Chapter 8 - Section 8.1 - Matrix Solutions to Linear Systems - Exercise Set - Page 895: 54

It can be solved with the help of matrices by carrying out various row operations on the augmented matrix.

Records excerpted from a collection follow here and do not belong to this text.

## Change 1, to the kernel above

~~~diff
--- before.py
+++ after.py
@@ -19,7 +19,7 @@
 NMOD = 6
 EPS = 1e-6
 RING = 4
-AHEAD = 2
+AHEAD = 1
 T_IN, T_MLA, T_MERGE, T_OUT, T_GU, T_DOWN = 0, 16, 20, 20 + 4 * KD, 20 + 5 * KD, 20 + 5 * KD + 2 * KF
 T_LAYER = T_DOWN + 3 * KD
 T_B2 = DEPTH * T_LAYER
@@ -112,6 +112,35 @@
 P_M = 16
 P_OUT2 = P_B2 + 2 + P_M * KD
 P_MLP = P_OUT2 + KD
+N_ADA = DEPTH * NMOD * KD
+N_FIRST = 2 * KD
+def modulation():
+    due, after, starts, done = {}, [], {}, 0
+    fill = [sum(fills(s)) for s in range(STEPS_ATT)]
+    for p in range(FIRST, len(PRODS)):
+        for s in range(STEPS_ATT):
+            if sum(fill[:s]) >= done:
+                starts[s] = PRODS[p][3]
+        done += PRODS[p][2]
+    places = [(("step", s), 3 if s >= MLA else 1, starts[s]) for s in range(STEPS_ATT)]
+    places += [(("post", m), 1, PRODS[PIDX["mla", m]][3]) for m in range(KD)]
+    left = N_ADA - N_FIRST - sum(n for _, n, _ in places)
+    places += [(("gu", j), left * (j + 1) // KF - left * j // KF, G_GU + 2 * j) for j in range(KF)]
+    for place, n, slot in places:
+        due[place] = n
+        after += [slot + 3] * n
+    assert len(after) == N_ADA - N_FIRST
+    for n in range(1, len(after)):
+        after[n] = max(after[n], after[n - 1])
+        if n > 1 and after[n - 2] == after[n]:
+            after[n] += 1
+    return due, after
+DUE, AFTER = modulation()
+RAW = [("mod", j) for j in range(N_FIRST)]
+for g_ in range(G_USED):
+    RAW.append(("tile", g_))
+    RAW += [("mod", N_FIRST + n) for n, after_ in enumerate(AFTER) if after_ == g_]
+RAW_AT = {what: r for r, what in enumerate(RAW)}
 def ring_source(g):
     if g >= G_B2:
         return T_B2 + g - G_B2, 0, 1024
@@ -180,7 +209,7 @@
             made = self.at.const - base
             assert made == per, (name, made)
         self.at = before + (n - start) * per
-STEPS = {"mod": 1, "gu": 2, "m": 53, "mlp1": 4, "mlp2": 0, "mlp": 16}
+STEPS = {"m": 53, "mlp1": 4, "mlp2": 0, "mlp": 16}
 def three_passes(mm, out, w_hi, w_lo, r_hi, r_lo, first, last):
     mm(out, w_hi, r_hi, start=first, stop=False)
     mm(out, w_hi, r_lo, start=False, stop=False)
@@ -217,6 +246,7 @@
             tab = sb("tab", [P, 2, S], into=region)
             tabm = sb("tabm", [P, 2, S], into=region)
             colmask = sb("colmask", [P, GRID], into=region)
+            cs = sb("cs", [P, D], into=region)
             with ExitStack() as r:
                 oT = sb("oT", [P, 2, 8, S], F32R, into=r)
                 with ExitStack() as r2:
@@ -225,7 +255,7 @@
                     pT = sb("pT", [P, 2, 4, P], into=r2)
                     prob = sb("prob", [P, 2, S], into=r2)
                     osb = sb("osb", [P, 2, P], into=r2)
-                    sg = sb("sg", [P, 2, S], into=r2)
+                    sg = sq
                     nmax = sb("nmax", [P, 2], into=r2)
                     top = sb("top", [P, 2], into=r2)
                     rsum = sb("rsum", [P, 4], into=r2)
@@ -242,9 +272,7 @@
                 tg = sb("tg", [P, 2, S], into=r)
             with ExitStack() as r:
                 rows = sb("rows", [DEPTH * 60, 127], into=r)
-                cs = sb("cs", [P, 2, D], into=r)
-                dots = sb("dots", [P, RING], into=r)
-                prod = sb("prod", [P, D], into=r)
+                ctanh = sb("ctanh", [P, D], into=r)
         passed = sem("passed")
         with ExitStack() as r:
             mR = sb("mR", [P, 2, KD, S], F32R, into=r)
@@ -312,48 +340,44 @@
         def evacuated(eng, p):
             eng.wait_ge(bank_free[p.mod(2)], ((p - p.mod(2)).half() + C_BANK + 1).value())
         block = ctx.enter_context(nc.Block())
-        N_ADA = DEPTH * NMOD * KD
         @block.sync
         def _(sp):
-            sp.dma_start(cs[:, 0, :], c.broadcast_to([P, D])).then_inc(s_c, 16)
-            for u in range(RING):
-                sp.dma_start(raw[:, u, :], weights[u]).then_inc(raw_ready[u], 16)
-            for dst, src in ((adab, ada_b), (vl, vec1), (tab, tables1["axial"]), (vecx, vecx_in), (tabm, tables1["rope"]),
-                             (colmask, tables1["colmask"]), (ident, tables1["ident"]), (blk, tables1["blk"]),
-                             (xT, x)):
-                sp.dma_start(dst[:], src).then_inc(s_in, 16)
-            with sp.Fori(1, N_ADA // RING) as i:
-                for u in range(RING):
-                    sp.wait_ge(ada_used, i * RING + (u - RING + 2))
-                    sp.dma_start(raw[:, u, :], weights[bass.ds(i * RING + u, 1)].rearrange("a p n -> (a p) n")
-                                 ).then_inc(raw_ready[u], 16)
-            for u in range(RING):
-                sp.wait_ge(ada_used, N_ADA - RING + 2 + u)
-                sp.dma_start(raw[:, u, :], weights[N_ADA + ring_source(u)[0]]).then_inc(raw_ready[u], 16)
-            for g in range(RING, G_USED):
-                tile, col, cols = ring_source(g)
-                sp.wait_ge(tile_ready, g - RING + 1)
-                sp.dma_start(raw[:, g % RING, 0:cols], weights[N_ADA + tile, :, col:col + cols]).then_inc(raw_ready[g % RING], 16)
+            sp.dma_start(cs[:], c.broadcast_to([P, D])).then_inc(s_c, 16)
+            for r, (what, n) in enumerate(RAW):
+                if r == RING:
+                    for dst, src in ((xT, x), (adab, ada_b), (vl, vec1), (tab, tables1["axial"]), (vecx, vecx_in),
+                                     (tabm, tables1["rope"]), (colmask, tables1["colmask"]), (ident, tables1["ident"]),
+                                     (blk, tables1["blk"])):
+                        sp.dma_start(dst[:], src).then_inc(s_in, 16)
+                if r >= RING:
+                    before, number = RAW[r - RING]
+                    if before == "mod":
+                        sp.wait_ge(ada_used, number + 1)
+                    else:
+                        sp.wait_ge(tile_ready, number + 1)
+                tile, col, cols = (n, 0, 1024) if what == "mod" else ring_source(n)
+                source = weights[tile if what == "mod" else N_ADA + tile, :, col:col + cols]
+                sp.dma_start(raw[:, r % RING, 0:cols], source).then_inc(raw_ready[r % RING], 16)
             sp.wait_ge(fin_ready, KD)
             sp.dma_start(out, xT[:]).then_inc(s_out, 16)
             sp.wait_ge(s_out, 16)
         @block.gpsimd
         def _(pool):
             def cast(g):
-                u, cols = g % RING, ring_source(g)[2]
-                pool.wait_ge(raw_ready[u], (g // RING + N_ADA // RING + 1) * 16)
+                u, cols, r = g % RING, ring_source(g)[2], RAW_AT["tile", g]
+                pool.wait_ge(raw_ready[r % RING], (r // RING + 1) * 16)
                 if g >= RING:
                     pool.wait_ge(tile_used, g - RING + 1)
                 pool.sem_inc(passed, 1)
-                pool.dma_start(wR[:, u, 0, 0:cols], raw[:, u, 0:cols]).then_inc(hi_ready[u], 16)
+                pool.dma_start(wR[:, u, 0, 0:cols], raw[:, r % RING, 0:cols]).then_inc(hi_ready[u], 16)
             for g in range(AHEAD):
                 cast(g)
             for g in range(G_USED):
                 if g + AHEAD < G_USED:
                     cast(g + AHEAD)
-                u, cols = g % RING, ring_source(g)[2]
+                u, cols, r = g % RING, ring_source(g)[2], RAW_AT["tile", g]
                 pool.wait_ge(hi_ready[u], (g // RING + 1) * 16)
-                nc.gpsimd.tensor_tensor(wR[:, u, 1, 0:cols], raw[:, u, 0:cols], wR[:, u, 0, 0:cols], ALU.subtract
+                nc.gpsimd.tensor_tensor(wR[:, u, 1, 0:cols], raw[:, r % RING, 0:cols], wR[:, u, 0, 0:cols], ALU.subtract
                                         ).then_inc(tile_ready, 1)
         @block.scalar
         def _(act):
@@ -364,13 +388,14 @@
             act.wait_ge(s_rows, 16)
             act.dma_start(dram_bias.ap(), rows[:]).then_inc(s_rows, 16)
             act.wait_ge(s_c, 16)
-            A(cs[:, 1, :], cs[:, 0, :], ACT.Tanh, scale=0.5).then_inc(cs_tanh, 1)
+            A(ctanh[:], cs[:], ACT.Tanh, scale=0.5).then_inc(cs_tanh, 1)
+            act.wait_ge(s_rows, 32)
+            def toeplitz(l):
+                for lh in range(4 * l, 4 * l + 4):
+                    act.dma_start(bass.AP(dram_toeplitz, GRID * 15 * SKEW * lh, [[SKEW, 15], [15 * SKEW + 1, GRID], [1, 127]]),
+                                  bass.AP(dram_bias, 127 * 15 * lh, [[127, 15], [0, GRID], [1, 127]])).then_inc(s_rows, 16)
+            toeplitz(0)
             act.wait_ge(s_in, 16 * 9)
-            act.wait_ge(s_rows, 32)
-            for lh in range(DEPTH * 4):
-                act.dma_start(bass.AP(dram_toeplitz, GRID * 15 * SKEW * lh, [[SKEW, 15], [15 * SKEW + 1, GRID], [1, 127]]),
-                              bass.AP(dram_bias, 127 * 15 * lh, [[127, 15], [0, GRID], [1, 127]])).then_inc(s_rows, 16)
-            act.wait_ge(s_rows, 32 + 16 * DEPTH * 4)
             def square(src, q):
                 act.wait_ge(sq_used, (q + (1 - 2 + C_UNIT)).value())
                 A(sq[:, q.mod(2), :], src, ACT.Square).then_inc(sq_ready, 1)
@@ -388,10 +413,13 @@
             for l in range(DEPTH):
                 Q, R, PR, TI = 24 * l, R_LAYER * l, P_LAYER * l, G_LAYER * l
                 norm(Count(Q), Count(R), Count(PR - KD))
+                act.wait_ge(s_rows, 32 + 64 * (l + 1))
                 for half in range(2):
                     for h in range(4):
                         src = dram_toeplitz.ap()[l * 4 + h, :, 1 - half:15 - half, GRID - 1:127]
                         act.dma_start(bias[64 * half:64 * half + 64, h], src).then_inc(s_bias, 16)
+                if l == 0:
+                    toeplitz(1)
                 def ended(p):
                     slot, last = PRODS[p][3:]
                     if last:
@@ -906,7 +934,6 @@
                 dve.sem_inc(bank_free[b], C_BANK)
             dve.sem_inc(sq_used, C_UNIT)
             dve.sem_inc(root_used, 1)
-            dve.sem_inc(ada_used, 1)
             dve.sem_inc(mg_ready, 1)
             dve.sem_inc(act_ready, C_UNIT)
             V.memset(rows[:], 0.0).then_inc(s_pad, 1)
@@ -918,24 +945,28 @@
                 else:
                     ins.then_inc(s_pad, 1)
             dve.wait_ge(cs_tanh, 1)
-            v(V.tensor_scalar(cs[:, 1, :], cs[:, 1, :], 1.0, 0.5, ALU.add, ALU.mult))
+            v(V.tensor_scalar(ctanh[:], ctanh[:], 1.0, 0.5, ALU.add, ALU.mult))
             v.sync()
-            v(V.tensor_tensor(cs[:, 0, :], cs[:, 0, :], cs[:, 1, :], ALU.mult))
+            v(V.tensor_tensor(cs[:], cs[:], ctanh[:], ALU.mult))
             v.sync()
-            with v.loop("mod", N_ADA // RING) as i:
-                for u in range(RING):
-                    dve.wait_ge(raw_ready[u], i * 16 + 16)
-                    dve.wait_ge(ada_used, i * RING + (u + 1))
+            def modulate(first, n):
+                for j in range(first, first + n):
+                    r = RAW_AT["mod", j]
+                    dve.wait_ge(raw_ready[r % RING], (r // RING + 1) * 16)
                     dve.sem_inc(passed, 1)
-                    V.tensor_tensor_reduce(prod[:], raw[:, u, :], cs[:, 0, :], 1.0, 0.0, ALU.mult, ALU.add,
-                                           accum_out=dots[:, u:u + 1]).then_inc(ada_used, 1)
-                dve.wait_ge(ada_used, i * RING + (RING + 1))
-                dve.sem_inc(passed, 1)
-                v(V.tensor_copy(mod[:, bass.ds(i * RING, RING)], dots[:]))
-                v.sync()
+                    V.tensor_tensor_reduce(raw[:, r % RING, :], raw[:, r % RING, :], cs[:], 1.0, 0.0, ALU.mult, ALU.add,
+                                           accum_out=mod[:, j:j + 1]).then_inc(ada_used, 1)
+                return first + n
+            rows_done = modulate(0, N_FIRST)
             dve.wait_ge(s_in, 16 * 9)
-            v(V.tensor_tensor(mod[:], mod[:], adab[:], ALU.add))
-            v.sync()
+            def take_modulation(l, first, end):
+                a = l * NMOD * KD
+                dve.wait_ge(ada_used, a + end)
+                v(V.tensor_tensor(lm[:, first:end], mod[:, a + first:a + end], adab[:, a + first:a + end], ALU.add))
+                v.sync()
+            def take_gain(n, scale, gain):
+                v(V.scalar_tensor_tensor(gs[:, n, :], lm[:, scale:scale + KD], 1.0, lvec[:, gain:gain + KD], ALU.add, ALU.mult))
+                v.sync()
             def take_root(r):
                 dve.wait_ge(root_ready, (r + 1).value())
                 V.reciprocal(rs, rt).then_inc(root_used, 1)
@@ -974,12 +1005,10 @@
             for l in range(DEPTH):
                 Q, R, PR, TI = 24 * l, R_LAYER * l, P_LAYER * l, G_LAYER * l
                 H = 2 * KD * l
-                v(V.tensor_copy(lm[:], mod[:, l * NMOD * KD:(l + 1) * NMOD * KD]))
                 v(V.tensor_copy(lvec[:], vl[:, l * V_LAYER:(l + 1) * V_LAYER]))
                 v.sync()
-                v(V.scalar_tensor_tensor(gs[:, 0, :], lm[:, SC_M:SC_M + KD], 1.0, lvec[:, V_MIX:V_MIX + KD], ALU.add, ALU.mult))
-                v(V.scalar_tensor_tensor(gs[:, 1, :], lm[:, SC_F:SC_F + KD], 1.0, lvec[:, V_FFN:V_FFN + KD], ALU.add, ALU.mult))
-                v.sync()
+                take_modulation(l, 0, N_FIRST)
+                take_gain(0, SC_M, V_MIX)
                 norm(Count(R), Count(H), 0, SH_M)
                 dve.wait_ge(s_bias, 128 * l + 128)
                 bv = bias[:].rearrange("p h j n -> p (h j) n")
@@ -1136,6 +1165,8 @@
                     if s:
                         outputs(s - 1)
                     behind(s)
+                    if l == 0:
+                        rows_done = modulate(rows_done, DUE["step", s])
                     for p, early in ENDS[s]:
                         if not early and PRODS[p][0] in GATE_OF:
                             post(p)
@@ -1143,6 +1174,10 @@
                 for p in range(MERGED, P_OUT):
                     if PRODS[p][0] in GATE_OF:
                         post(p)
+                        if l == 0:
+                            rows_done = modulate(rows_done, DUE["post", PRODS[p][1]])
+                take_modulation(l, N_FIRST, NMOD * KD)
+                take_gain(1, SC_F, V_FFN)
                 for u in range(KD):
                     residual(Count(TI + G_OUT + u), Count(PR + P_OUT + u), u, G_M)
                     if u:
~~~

It can be solved with the help of matrices by carrying out various row operations on the augmented matrix. In the Gaussian Elimination method, first we write the augmented matrix from the provided system of equations. Then we reduce the matrix into row echelon form by using the row operations. The system of equations that is obtained from this method has equations in more than one variable and the solution can be obtained by back substitution. Example: Consider a system of linear equations, $\left\{ \begin{align} & 3x+y-z=0 \\ & x+y+2z=6 \\ & 2x+2y+3z=10 \end{align} \right.$ The augmented matrix for the above system of equations is written as: $\left[ \begin{matrix} 3 & 1 & -1 & 0 \\ 1 & 1 & 2 & 6 \\ 2 & 2 & 3 & 10 \\ \end{matrix} \right]$ Convert the augmented matrix into row-echelon form. Replace ${{R}_{1}}\,\text{by}\,{{R}_{1}}-{{R}_{3}}$ to get $\left[ \begin{matrix} 1 & -1 & -4 & -10 \\ 1 & 1 & 2 & 6 \\ 2 & 2 & 3 & 10 \\ \end{matrix} \right]$ Replace ${{R}_{2}}\,\text{by}\,{{R}_{2}}-{{R}_{1}}$ to get $\left[ \begin{matrix} 1 & -1 & -4 & -10 \\ 0 & 2 & 6 & 16 \\ 2 & 2 & 3 & 10 \\ \end{matrix} \right]$ Replace ${{R}_{2}}\,\text{by}\,\frac{1}{2}{{R}_{2}}$ to get $\left[ \begin{matrix} 1 & -1 & -4 & -10 \\ 0 & 1 & 3 & 8 \\ 2 & 2 & 3 & 10 \\ \end{matrix} \right]$ Replace ${{R}_{3}}\,\text{by}\,{{R}_{3}}-2{{R}_{1}}$ to get $\left[ \begin{matrix} 1 & -1 & -4 & -10 \\ 0 & 1 & 3 & 8 \\ 0 & 4 & 11 & 30 \\ \end{matrix} \right]$ Replace ${{R}_{3}}\,\text{by}\,{{R}_{3}}-4{{R}_{2}}$ to get $\left[ \begin{matrix} 1 & -1 & -4 & -10 \\ 0 & 1 & 3 & 8 \\ 0 & 0 & -1 & -2 \\ \end{matrix} \right]$ Replace ${{R}_{3}}\,\text{by}\,-{{R}_{3}}$ to get $\left[ \begin{matrix} 1 & -1 & -4 & -10 \\ 0 & 1 & 3 & 8 \\ 0 & 0 & 1 & 2 \\ \end{matrix} \right]$ The system of equations for the above augmented matrix is given by $x-y-4z=-10$ …… (I) $y+3z=8$ …… (II) $z=2$ …… (III) Substitute the value of $z$ in equation (II) to get $\begin{align} & y+6=8 \\ & y=2 \end{align}$ Substitute the value of $y,z$ in (I) to get $\begin{align} & x-2-8=-10 \\ & x=0 \end{align}$ Thus, the solution is $\left( 0,2,2 \right)$.